The Telescope As A Time Machine

Astronomy is history. Because light takes time to travel from one place to another, we see objects not as they are now but as they were at the time when they released the light that has traveled across the universe to us. Astronomers can therefore look farther back through time by studying progressively more-distant objects.

The chief difficulty in employing this "time machine" to observe the cosmos during its past epochs arises from the fact that distant objects appear fainter than closer ones. We must therefore capture and analyze the light from progressively dimmer objects as we push farther back into the past. Specialized instruments are needed to study our nearest neighbor, the Andromeda Galaxy, which is 2 million light-years away. But this companion of the Milky Way shines a million times more brightly than a similar galaxy seen at a distance of 2 billion light-years! This comparison gives a sense of how difficult it will be to obtain images of objects formed close to the Big Bang era more than 10 billion years ago.

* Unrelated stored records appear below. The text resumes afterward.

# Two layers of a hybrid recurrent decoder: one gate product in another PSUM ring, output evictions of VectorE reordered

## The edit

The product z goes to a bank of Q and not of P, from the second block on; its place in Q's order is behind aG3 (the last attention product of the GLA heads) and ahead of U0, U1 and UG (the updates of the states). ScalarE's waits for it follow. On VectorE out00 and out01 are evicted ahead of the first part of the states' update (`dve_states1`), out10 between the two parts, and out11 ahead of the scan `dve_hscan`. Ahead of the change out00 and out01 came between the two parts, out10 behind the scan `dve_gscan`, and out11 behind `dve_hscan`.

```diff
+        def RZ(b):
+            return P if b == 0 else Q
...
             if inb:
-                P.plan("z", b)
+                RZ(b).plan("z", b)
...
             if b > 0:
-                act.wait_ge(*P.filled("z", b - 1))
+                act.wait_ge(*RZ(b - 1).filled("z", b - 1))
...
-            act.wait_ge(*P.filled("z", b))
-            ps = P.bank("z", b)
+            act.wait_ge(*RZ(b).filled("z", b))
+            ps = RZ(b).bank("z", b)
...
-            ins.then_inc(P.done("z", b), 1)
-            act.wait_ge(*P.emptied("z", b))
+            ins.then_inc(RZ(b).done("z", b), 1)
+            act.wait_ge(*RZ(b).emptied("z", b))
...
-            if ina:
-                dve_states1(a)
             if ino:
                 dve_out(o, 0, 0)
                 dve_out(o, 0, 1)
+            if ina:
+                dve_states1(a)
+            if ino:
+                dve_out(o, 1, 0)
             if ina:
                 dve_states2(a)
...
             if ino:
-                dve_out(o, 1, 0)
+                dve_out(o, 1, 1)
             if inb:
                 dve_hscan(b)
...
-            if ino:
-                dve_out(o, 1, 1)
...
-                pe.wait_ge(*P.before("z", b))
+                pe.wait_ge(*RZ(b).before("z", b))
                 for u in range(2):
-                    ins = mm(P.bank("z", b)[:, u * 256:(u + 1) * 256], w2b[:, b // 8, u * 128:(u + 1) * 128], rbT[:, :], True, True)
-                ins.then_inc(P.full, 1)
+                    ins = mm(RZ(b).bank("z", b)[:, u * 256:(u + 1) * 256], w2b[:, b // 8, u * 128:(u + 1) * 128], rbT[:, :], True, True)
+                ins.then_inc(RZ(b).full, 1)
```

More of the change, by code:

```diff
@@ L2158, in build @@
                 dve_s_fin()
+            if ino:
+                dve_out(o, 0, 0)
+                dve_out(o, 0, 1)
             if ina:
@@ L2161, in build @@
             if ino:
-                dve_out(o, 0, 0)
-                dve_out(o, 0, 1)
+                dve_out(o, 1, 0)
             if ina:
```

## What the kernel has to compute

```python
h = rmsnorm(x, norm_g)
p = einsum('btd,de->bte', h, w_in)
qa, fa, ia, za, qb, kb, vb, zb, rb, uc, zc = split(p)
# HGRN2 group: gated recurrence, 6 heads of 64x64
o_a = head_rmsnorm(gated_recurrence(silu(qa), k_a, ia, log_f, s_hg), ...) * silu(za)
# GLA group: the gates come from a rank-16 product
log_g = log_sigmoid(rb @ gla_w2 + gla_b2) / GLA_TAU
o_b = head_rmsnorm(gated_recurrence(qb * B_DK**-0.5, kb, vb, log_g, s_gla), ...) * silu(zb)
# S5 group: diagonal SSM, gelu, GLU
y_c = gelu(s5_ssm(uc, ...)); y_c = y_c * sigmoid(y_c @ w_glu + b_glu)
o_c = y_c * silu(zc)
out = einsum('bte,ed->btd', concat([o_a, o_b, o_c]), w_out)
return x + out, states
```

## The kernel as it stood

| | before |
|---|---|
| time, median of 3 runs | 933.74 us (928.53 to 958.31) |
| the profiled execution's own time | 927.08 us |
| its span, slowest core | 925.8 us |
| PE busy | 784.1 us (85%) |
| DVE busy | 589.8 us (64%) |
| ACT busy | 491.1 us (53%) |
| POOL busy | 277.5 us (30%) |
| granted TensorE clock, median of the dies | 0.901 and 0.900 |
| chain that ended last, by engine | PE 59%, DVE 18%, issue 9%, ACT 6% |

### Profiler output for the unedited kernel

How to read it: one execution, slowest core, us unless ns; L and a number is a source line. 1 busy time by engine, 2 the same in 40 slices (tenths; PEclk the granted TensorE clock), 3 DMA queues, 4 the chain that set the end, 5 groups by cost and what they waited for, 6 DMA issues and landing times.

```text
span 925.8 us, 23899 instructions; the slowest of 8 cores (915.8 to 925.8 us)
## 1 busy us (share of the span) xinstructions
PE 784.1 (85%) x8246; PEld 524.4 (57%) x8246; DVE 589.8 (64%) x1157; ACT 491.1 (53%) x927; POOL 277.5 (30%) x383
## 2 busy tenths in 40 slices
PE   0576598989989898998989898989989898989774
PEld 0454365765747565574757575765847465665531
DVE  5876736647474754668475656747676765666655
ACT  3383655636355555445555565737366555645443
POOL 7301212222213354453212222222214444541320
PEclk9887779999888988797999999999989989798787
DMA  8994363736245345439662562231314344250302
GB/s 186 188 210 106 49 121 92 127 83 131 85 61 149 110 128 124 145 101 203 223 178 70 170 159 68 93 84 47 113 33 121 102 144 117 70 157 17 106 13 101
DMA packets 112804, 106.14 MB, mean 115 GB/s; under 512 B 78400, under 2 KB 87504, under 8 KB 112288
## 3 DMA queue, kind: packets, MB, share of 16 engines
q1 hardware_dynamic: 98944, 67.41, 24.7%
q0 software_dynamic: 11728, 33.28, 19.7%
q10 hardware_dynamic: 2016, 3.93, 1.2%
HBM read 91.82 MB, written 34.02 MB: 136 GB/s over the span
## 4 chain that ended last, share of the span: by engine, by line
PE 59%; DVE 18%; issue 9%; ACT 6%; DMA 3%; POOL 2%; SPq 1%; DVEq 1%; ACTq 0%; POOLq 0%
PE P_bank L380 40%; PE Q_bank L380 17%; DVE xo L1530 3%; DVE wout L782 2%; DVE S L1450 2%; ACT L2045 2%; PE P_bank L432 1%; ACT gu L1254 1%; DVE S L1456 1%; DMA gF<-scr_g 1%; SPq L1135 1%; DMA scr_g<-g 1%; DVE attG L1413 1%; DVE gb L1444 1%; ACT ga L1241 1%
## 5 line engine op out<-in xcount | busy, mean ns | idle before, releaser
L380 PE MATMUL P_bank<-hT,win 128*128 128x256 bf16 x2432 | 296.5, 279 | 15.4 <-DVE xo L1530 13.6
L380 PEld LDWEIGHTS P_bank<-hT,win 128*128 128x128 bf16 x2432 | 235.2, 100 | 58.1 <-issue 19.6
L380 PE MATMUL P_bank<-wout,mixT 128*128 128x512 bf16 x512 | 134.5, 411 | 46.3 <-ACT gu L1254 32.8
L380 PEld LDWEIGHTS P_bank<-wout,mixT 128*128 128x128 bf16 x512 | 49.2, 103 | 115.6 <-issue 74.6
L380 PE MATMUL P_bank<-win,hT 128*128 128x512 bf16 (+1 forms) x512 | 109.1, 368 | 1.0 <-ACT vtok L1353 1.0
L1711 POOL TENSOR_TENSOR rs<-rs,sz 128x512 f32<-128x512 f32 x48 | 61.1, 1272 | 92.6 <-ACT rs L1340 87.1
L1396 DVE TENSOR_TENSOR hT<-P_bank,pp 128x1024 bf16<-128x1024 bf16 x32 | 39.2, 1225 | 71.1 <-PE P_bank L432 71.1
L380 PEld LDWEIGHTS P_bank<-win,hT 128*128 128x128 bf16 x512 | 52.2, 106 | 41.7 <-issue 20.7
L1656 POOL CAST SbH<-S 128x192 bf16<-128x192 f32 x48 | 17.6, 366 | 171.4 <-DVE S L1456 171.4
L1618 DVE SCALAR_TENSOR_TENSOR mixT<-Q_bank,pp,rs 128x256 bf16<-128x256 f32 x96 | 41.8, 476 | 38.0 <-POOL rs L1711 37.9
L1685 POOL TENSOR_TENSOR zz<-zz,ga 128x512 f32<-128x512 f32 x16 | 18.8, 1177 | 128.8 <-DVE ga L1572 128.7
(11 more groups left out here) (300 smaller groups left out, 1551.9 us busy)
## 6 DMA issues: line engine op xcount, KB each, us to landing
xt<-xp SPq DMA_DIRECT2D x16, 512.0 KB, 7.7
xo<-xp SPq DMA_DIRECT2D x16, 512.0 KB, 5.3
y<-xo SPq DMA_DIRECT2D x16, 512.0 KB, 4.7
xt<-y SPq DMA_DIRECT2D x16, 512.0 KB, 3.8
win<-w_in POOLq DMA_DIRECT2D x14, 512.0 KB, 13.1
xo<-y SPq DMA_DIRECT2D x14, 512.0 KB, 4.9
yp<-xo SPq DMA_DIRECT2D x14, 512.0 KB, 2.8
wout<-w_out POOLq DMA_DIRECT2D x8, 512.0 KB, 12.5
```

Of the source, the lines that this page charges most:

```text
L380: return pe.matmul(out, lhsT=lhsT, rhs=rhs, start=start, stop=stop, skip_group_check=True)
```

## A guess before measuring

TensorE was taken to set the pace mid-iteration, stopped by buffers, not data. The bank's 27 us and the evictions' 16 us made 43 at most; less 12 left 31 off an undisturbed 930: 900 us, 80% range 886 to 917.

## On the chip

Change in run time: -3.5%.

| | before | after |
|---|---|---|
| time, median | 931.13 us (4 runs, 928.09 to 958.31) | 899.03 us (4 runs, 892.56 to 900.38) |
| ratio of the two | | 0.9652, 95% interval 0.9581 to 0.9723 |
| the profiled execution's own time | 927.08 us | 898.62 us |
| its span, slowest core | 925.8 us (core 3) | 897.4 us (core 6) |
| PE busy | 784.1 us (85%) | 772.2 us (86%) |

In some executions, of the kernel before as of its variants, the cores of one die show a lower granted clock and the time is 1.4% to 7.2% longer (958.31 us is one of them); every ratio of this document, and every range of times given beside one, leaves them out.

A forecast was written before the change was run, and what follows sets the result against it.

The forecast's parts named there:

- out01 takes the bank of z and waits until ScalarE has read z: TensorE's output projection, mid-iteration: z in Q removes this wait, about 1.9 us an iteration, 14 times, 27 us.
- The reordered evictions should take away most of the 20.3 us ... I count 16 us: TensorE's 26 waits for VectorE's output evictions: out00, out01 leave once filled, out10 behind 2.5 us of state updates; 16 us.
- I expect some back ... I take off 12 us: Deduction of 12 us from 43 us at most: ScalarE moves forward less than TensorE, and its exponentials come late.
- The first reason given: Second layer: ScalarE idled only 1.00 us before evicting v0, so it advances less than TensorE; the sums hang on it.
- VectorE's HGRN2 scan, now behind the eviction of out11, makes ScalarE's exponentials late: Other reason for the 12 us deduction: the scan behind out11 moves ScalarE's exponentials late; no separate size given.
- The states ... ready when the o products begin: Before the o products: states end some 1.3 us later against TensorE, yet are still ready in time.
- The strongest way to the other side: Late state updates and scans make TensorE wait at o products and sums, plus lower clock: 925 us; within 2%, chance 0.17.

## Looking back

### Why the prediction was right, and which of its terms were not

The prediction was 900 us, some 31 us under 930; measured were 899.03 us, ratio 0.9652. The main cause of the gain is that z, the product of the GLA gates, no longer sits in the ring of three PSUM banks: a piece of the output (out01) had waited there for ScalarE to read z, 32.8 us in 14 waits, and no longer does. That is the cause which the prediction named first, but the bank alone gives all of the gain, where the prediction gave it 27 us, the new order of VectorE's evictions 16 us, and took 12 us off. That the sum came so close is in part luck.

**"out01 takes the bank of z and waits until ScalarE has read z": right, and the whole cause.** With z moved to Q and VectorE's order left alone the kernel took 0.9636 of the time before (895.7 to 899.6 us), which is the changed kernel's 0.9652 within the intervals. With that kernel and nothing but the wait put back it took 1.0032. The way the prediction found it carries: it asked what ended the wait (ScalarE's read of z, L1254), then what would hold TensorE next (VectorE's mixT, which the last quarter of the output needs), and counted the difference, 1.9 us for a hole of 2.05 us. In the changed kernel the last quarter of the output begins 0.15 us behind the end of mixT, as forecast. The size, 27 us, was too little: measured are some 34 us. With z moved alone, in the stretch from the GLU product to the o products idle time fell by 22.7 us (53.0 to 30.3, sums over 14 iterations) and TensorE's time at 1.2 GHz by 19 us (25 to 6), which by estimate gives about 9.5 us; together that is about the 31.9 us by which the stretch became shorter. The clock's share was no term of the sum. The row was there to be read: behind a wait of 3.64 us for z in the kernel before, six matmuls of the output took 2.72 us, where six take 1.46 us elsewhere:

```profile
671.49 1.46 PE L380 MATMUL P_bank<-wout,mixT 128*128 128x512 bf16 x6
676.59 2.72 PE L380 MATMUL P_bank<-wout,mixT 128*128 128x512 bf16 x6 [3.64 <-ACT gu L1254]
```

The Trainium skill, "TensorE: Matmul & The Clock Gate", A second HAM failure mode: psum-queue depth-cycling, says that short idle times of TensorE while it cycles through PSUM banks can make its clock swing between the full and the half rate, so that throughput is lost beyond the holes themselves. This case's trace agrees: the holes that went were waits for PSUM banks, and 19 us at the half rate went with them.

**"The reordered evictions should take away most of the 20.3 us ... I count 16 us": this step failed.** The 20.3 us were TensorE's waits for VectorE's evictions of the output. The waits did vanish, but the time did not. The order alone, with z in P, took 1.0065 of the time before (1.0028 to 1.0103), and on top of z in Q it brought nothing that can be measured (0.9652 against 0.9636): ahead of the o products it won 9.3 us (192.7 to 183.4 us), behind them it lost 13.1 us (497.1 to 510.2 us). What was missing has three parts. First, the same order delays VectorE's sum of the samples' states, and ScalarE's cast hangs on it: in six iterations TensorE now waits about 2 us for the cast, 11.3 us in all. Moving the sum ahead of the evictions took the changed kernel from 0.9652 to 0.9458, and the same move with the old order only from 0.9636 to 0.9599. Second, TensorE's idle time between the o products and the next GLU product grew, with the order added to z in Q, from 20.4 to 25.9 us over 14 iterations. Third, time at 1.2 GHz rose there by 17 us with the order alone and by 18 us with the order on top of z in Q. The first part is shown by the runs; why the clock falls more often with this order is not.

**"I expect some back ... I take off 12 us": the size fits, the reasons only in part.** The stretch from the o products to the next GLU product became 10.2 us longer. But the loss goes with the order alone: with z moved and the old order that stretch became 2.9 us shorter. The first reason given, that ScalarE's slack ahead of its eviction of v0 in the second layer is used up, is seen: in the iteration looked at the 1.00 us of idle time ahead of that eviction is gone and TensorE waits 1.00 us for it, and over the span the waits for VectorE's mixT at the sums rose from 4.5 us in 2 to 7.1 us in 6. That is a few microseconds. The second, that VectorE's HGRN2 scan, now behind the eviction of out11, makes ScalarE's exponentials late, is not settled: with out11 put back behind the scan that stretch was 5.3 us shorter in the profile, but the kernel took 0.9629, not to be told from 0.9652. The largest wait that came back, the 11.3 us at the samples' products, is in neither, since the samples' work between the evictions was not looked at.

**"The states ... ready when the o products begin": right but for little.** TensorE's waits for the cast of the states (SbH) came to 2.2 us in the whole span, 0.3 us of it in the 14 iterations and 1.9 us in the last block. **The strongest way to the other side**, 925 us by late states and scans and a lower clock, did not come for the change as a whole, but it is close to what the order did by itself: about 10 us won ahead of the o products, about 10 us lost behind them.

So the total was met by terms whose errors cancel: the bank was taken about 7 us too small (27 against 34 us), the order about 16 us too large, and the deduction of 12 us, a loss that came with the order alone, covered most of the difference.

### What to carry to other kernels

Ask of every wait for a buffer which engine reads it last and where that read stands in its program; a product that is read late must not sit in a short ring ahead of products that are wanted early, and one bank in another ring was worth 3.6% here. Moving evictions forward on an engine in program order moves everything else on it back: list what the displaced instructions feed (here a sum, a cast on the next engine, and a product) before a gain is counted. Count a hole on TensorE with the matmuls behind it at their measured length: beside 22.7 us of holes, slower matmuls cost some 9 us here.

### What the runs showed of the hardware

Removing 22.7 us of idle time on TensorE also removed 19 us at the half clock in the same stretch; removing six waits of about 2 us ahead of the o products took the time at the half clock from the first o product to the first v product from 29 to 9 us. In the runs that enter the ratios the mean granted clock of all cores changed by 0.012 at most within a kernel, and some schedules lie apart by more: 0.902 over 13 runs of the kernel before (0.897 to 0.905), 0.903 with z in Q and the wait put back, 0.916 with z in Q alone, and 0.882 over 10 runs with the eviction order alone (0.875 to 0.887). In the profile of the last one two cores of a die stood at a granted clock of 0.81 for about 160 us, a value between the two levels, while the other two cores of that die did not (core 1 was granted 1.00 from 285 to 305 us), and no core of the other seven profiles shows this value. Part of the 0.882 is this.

During the past few years, the Hubble Space Telescope has obtained long-exposure images that reveal the faintest objects ever detected. Some of these objects are galaxies seen during their early developmental stages when they were rich in young, hot, and very luminous stars. To peer still farther back through time, to reach the era when stars first began to shine, astronomers need a telescope that can detect extremely low intensities of infrared light. Astronomers need sensitivity in the infrared part of the spectrum because the light from these young stars in distant galaxies, even though emitted as visible light, has been stretched by the expansion of the universe to appear to us as infrared light.

The Hubble Space Telescope can observe the shortest-wavelength portion of the infrared domain, but its 2.4-meter mirror is too warm and too small to detect the faint glow from the most distant young galaxies. To observe galaxies in their earliest epochs, the survey report recommends a new, advanced- technology telescope designed to work best in the infrared part of the spectrum. In an orbit a million miles from Earth, this telescope will become so cold that its own infrared glow will be insignificant compared with the light from the distant galaxies, something an earthbound telescope could never achieve. Also, being above Earth's veil of air allows us to see radiation that cannot penetrate it, and guarantees the sharpest images the telescope can deliver, free from the turbulence in Earth's atmosphere that handicaps telescopes on the ground.